WHAT THE TASK REQUIRES:
Filter the entries that follow, copying every line in which the word "runs" appears.

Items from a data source
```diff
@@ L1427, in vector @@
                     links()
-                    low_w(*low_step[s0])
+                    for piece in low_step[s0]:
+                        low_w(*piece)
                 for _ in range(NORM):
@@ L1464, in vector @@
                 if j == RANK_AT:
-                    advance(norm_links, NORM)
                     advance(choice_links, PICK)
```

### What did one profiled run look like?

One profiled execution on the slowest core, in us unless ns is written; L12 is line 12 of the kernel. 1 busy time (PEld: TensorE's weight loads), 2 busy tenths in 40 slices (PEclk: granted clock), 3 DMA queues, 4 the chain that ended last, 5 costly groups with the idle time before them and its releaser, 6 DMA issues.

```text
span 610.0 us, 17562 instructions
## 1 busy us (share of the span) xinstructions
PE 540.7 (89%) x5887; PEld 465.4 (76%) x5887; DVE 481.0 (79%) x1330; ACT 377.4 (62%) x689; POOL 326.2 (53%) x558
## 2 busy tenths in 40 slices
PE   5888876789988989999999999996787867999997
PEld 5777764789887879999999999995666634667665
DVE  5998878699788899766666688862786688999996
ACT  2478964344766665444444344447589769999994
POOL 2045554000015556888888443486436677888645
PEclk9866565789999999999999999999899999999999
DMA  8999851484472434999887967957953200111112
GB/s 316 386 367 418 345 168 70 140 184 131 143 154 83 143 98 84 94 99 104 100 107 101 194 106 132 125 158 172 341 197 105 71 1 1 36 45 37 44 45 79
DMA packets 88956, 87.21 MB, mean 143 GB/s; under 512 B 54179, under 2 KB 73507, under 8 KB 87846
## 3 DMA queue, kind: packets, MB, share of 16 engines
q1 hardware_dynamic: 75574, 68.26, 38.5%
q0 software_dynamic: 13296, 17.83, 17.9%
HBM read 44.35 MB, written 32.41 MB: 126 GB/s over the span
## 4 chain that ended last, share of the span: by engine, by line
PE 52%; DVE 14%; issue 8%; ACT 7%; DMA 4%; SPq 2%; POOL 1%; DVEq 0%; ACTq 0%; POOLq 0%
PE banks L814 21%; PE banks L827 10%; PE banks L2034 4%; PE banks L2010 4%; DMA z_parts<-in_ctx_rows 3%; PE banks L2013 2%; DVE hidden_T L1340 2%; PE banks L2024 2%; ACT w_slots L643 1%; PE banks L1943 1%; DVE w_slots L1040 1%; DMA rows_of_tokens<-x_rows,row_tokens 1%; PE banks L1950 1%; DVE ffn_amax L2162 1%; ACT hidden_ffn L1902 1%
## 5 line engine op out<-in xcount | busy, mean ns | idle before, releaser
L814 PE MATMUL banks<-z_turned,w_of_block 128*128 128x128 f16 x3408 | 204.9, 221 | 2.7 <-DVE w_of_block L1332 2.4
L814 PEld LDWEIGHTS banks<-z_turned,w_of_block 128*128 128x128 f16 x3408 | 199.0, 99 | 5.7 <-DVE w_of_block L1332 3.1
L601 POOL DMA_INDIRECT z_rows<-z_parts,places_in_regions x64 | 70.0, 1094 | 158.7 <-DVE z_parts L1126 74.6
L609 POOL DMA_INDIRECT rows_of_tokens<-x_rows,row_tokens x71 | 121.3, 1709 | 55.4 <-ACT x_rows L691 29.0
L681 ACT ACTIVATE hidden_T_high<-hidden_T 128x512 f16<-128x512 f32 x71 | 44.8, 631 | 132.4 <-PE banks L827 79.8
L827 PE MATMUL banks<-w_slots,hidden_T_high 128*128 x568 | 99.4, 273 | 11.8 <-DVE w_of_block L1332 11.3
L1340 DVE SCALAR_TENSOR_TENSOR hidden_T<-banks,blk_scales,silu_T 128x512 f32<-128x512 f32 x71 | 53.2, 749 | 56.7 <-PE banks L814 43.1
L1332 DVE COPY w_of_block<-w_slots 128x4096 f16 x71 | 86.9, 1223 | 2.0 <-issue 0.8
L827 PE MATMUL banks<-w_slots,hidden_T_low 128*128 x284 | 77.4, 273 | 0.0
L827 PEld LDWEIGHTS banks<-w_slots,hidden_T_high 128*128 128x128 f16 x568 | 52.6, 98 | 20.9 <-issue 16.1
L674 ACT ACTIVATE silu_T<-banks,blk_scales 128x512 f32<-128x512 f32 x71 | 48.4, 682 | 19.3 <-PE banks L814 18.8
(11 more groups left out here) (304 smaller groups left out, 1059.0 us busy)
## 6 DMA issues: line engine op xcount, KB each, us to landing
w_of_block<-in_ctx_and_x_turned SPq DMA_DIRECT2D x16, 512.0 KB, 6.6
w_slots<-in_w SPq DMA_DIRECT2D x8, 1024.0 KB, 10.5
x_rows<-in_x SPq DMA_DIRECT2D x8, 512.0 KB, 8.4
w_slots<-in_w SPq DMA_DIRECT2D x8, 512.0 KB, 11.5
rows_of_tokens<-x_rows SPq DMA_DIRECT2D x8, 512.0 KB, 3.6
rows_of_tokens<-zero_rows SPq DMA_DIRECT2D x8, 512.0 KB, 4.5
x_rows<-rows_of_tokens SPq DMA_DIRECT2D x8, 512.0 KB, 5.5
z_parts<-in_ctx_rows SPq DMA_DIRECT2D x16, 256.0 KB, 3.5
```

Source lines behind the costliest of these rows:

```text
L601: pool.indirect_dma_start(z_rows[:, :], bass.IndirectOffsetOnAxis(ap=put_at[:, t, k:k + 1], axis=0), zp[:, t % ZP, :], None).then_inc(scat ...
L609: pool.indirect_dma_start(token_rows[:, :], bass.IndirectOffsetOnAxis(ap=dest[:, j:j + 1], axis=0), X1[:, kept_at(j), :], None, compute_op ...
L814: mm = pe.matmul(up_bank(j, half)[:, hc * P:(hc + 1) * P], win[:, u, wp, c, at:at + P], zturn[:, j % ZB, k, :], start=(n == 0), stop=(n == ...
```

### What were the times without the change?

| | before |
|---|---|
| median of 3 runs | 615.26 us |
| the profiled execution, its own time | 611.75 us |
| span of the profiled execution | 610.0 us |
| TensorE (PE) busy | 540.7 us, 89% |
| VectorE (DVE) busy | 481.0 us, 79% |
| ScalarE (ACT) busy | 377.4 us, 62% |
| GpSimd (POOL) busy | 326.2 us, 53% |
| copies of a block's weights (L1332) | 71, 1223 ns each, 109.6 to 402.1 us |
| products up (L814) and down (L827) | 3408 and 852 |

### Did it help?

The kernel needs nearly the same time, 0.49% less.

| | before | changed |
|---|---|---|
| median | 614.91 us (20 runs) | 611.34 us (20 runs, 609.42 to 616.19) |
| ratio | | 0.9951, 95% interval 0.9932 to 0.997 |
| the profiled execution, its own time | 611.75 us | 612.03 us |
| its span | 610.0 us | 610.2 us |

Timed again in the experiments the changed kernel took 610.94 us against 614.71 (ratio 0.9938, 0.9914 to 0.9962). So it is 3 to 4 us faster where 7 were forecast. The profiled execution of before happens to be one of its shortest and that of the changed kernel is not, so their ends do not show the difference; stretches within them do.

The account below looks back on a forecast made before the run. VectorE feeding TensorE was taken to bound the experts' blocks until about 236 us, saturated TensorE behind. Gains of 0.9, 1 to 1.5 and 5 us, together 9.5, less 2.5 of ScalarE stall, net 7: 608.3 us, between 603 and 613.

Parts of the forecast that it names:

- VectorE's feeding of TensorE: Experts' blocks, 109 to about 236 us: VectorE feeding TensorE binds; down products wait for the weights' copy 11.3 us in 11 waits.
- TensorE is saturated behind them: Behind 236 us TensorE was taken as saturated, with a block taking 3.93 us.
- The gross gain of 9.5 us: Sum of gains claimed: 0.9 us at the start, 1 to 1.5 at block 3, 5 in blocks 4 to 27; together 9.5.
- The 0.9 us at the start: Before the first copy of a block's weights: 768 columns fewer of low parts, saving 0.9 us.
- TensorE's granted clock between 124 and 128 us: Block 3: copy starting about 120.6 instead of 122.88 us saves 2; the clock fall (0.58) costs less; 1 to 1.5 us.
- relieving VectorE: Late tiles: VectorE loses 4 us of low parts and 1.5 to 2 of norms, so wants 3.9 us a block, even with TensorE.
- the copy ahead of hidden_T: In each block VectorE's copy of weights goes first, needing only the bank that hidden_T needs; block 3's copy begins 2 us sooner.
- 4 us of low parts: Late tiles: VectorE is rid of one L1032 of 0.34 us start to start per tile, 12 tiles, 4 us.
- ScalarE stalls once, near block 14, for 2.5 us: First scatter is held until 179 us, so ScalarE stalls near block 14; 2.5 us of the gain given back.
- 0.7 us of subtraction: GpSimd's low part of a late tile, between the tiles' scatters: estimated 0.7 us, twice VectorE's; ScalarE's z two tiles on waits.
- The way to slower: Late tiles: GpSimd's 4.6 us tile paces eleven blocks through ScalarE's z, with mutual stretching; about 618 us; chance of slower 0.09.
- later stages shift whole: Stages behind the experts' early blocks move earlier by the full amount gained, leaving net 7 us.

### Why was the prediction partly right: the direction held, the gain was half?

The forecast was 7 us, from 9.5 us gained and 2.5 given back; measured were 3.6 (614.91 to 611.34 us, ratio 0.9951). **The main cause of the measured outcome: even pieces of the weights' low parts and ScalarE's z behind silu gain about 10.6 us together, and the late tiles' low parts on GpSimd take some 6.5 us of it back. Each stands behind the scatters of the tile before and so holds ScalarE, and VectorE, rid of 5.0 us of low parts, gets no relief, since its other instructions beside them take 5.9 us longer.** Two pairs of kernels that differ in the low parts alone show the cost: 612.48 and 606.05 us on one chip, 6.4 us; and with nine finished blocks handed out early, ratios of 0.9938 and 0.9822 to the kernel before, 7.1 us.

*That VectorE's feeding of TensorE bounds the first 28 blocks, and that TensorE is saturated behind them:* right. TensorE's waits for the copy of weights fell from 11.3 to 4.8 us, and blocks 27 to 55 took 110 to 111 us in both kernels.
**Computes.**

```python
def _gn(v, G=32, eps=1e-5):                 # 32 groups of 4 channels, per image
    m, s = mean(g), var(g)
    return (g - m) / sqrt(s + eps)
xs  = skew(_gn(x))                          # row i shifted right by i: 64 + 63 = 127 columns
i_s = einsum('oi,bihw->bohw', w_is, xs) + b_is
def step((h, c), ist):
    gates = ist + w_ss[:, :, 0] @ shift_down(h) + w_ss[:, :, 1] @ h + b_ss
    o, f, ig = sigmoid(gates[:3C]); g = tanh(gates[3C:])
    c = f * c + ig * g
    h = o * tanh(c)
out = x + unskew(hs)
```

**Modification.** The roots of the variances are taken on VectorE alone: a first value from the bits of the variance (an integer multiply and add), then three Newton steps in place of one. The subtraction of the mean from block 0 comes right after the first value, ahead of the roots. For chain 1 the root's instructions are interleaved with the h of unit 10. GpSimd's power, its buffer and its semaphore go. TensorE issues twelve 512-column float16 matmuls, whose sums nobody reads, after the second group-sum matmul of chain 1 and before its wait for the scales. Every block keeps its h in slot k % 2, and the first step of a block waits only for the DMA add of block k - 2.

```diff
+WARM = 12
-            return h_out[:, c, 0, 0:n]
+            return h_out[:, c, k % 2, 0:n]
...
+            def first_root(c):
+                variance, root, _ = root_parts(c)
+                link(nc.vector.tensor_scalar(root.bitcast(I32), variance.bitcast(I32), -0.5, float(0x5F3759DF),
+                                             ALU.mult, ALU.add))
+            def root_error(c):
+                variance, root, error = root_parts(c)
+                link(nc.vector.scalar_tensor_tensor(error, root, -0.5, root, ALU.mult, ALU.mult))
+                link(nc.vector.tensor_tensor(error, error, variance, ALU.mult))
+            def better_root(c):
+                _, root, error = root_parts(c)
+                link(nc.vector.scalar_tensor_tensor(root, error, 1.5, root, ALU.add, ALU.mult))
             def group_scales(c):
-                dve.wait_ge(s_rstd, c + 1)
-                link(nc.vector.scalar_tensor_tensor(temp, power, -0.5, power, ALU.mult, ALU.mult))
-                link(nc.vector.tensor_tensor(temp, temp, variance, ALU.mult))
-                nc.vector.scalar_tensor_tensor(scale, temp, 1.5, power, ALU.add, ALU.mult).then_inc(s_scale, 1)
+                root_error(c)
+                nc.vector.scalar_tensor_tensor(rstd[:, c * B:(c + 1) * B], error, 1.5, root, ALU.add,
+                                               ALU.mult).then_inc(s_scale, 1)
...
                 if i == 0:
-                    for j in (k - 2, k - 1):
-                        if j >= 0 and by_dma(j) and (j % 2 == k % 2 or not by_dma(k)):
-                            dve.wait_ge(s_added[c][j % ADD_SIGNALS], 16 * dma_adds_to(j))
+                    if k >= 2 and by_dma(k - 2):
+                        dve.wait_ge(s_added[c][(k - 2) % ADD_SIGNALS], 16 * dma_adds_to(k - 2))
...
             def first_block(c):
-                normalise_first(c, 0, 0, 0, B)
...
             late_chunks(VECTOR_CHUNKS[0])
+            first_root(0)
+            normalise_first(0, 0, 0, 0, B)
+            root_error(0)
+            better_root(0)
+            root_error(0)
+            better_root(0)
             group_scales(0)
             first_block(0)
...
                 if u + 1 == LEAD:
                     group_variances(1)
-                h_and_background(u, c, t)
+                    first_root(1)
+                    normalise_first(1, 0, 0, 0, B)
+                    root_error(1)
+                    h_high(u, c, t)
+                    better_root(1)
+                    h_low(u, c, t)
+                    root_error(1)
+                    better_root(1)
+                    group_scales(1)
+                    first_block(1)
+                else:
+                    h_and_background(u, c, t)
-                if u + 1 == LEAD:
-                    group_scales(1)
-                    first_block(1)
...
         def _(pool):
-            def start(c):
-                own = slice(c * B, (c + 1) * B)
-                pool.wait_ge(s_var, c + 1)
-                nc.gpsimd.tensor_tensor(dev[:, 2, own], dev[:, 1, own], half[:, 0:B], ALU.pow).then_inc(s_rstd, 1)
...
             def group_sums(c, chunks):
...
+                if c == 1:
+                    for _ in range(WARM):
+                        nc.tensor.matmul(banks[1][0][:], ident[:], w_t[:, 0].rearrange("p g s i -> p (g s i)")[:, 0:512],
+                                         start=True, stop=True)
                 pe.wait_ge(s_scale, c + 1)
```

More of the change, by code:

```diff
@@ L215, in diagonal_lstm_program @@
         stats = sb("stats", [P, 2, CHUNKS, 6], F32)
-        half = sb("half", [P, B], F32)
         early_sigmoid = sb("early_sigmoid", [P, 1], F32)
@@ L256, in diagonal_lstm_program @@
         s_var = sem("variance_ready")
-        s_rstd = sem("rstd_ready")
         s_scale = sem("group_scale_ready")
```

TASK RESPONSE:
| median of 3 runs | 615.26 us |
| median | 614.91 us (20 runs) | 611.34 us (20 runs, 609.42 to 616.19) |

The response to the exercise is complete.